The Data Justice Hub invites you to a webinar with artist, activist, and architechtural researcher Imani Jacqueline Brown: Unraveling Industry: Mapping Oil and Gas Infrastructure to Demand Reparations
Unraveling Industry is a platform to map oil and gas infrastructure in Louisiana by company, supporting local and global demands for corporate accountability and “ecological reparations”. It maps and archives the corporate-colonial guidelines along the continuum of extractivism, which spans from colonialism and slavery to fossil fuel production, coastal erosion and climate change. The platform uses a methodology that Brown calls “cartographic unraveling” to disentangle and analyze cartographic lines and points representing antebellum property lines, as well as permits for oil and gas pipelines, canals, and wells––terrestrial inscriptions that make geographies, unmake communities, and break Earth’s geologies. Brown notes that, since 1926, oil and gas companies have dredged 10,000 linear miles of canals to drill and access over 90,000 wells throughout the Louisiana’s coastal wetlands. These wells connect to a region known to industry as the “Petrochemical Corridor,” formerlly called “Plantation Country,” and nicknamed “Cancer Alley” by its residents. There, the nation’s most polluting petrochemical plants and refineries occupy the footprints of former plantations alongside majority-Black communities descended from people historically enslaved on those same grounds. Ultimately, maps, data, histories, mythologies, and geographies are archived in an interactive platform that reveals the corporate authors of extractivism and points toward a horizon of justice.
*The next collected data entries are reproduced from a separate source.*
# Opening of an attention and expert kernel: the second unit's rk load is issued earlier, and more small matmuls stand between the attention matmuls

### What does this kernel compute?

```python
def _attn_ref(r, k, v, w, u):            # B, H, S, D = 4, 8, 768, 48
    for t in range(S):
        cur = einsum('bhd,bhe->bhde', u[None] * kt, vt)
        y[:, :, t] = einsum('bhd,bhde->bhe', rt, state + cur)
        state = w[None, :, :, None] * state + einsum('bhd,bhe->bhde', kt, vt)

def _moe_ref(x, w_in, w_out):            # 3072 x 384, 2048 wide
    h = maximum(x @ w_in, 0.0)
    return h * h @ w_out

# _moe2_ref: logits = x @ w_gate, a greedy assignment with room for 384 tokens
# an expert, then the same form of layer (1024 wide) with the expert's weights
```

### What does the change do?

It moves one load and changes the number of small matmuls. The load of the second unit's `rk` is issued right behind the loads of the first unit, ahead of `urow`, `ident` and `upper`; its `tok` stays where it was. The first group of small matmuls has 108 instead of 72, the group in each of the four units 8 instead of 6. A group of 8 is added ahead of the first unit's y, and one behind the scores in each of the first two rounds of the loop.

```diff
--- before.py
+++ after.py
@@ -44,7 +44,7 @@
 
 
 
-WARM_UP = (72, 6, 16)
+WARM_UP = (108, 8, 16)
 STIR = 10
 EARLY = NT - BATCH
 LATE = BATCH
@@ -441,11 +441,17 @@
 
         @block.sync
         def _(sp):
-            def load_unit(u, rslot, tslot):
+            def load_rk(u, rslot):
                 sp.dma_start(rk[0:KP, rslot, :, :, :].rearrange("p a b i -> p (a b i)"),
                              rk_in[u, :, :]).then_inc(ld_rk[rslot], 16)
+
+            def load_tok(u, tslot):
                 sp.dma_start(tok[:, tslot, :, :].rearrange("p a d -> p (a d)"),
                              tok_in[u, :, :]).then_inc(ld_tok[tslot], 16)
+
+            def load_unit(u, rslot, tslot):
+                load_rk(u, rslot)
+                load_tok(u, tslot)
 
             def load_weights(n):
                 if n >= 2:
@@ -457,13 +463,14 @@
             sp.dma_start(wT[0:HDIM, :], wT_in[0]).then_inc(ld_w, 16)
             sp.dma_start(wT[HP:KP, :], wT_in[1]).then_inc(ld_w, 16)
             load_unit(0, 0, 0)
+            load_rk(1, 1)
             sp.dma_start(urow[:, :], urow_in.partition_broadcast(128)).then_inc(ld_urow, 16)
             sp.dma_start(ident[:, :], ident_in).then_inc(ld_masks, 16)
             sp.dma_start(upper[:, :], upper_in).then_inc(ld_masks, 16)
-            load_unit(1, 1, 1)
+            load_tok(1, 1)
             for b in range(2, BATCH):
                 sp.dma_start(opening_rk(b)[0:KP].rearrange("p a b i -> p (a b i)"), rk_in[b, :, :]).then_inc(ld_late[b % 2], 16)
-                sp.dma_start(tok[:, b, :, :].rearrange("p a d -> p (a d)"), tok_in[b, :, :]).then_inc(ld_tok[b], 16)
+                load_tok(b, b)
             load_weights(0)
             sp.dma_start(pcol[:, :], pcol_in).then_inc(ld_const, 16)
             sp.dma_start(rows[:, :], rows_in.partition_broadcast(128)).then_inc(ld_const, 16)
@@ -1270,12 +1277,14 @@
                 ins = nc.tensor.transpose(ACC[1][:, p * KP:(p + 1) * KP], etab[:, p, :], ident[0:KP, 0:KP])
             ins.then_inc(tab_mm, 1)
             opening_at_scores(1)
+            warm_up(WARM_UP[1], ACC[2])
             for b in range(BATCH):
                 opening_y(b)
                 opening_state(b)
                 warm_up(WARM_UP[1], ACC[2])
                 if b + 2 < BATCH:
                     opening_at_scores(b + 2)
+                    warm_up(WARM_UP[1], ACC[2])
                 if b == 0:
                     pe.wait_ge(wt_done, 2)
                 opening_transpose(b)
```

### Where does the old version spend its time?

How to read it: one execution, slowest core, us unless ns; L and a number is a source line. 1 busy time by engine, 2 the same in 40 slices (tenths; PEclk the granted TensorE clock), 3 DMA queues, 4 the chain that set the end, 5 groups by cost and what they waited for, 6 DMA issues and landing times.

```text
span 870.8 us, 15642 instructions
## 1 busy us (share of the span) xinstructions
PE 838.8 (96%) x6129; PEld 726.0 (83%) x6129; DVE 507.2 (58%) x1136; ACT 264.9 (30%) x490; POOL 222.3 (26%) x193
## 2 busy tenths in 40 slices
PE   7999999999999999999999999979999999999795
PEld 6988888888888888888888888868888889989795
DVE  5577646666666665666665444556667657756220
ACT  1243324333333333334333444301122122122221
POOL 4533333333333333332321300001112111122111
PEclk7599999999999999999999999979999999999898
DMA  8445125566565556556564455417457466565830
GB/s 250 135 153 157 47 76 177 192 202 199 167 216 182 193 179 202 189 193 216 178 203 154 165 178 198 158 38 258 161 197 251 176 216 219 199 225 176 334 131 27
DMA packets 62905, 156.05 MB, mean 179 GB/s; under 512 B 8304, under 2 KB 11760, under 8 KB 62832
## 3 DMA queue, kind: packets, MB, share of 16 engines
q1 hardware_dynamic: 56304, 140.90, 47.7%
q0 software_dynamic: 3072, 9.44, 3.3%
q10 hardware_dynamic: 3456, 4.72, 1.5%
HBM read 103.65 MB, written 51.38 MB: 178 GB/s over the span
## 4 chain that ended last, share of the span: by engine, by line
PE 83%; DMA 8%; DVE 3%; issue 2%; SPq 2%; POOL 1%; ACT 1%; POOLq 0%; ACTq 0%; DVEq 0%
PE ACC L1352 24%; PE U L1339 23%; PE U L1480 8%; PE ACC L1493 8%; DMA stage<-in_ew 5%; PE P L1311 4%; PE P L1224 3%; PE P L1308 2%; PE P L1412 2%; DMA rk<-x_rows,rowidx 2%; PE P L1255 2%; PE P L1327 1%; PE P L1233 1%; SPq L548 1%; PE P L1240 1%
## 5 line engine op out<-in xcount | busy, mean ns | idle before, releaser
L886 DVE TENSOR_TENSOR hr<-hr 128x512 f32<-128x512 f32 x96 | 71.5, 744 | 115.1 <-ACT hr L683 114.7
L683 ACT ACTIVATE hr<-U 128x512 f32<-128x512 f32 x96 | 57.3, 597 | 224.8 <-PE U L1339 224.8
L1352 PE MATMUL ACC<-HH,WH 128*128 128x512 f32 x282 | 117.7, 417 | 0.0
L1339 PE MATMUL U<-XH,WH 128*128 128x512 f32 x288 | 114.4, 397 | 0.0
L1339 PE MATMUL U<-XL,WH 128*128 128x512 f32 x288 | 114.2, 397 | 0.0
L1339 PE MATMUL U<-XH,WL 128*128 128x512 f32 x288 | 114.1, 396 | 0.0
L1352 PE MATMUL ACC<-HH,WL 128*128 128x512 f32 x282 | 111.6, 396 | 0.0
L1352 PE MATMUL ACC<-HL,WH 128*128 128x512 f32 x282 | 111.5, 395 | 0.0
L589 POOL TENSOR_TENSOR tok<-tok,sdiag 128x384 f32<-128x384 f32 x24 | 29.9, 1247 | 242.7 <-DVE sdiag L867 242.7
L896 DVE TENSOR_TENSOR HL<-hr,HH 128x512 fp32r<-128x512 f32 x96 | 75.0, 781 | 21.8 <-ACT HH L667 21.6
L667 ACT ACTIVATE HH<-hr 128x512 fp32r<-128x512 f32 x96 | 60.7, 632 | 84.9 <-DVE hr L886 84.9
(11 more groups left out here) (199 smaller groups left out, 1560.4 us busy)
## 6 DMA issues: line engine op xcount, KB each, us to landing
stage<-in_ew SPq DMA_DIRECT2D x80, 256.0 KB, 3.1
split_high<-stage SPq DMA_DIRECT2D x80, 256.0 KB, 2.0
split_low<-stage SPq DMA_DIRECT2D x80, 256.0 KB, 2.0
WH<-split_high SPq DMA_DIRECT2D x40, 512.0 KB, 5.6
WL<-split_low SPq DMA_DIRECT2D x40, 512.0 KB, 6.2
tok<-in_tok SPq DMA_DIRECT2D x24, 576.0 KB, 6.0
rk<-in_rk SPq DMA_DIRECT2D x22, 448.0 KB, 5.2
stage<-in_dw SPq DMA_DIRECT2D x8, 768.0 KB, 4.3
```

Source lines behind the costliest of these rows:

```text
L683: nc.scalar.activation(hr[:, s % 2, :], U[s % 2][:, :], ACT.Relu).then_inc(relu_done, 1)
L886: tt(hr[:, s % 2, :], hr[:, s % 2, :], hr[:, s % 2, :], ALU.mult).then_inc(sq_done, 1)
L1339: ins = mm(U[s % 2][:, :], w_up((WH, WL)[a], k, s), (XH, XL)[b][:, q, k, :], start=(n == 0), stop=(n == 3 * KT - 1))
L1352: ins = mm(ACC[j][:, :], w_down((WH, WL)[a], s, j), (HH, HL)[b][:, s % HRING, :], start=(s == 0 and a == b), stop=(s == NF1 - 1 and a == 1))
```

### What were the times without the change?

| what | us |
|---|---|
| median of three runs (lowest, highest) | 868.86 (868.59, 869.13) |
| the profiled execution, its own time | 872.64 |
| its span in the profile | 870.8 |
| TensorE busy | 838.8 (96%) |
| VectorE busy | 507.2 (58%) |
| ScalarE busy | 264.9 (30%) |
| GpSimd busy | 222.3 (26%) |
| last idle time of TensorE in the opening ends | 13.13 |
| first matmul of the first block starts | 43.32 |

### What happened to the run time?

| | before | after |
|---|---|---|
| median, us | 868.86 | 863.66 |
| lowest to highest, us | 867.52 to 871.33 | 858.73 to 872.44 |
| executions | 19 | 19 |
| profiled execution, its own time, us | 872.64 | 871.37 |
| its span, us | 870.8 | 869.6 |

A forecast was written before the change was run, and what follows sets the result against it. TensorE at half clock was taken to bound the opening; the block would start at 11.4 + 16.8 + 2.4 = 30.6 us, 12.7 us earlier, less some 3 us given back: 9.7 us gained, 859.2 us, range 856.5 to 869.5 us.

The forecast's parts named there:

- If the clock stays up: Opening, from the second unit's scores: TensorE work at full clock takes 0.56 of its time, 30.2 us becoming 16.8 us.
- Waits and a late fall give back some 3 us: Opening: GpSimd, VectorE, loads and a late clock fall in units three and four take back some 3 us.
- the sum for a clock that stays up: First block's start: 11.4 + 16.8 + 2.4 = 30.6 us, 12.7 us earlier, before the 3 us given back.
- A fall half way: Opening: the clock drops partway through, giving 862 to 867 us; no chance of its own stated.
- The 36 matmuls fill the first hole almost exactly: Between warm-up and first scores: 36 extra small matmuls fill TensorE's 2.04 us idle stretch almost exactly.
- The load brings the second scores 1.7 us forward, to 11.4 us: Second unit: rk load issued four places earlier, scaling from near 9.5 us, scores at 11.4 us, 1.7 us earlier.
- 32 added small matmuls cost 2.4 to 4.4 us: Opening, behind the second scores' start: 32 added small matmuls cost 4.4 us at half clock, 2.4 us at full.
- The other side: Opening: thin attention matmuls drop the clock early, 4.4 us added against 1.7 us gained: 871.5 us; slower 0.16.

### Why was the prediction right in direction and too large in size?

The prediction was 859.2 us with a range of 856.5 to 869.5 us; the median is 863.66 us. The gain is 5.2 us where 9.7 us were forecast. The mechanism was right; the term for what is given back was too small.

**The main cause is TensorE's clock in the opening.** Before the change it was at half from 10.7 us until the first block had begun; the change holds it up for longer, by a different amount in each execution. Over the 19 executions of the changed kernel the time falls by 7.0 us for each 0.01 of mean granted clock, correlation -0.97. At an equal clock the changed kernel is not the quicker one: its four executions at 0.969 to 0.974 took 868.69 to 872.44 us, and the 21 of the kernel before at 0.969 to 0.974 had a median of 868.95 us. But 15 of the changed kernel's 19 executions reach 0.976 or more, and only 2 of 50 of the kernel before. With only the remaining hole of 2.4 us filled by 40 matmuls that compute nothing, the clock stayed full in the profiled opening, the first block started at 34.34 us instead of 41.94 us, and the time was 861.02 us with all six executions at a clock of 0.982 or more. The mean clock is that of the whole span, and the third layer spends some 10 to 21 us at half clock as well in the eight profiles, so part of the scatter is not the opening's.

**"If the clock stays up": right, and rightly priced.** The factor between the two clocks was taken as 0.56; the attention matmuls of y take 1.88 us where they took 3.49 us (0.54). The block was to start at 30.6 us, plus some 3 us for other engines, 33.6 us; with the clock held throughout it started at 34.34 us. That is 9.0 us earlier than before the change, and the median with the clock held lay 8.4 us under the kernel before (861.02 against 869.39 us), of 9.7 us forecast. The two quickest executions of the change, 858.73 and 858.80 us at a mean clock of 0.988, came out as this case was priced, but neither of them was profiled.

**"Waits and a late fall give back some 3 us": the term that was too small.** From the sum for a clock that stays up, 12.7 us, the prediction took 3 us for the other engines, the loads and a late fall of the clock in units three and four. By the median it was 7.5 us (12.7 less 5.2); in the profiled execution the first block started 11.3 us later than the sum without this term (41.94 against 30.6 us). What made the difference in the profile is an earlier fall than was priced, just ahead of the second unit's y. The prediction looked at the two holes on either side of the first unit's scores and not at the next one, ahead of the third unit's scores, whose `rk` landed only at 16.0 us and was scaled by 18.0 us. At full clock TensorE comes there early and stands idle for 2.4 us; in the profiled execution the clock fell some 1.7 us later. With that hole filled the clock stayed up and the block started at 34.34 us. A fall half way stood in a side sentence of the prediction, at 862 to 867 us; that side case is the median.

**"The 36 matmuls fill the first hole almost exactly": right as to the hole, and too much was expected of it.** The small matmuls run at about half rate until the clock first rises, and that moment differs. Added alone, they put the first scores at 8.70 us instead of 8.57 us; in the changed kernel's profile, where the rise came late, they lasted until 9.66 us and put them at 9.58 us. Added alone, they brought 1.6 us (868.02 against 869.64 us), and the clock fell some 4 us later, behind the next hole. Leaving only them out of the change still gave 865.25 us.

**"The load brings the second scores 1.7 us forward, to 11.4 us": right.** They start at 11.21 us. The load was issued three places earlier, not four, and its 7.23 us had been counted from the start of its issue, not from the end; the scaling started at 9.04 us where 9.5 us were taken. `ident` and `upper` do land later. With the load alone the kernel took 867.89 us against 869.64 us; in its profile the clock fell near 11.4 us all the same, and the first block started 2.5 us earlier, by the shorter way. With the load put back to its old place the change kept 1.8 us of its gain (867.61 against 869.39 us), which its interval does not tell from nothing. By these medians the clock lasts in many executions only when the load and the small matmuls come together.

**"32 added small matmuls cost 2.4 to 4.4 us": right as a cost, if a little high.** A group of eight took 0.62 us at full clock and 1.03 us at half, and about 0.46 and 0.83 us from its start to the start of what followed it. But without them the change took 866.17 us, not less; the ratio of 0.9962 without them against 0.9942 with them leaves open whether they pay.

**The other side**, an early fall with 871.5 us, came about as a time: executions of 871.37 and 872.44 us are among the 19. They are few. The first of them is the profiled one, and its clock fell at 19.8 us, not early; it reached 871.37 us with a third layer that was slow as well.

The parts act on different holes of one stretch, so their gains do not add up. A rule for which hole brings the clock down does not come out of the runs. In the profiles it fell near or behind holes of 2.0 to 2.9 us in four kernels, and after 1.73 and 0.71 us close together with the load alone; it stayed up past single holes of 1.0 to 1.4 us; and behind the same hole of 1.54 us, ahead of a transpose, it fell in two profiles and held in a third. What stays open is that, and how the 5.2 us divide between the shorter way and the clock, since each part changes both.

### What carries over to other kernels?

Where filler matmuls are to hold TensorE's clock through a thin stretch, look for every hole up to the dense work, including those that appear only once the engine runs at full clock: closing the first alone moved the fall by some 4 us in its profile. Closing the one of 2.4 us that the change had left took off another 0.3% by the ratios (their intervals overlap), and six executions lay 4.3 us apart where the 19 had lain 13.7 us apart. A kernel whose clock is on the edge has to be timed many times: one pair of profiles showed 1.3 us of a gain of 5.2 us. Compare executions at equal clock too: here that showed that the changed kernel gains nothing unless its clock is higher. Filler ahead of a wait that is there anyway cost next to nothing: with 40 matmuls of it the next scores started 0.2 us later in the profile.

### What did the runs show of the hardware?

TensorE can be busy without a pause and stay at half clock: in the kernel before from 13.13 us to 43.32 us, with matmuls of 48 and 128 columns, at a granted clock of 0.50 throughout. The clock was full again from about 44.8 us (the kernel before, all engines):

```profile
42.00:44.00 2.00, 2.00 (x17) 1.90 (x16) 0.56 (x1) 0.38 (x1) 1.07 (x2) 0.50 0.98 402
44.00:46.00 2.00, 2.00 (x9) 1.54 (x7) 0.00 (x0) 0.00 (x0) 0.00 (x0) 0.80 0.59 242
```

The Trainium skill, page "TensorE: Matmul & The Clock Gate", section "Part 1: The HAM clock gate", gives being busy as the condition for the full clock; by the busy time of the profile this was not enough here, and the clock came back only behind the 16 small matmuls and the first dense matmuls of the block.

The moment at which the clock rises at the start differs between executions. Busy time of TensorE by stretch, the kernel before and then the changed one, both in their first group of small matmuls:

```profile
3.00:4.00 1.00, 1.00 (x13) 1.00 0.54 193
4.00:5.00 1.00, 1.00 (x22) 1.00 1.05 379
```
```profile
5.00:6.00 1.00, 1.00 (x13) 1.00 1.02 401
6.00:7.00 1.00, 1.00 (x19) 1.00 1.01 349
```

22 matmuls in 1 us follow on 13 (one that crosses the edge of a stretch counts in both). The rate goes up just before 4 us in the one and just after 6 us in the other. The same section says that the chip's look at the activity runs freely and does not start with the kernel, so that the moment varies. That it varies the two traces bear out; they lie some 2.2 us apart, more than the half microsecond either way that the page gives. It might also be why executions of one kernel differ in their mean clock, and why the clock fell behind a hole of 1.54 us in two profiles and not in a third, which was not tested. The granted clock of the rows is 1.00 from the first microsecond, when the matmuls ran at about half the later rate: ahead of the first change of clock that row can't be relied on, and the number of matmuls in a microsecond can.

Imani Jacqueline Brown is an artist, activist, and architectural researcher from New Orleans, USA, based in London. Her work investigates extractive environmental and economic systems to expose the layers of violence and resistance that comprise the foundations of settler-colonial society and imagine paths to ecological reparations. Brown is currently a PhD candidate at Queen Mary, University of London, a research fellow with Forensic Architecture, and an associate lecturer in MA Architecture at the Royal College of Art. She received her MA with distinction from the Centre for Research Architecture at Goldsmiths, University of London in 2019.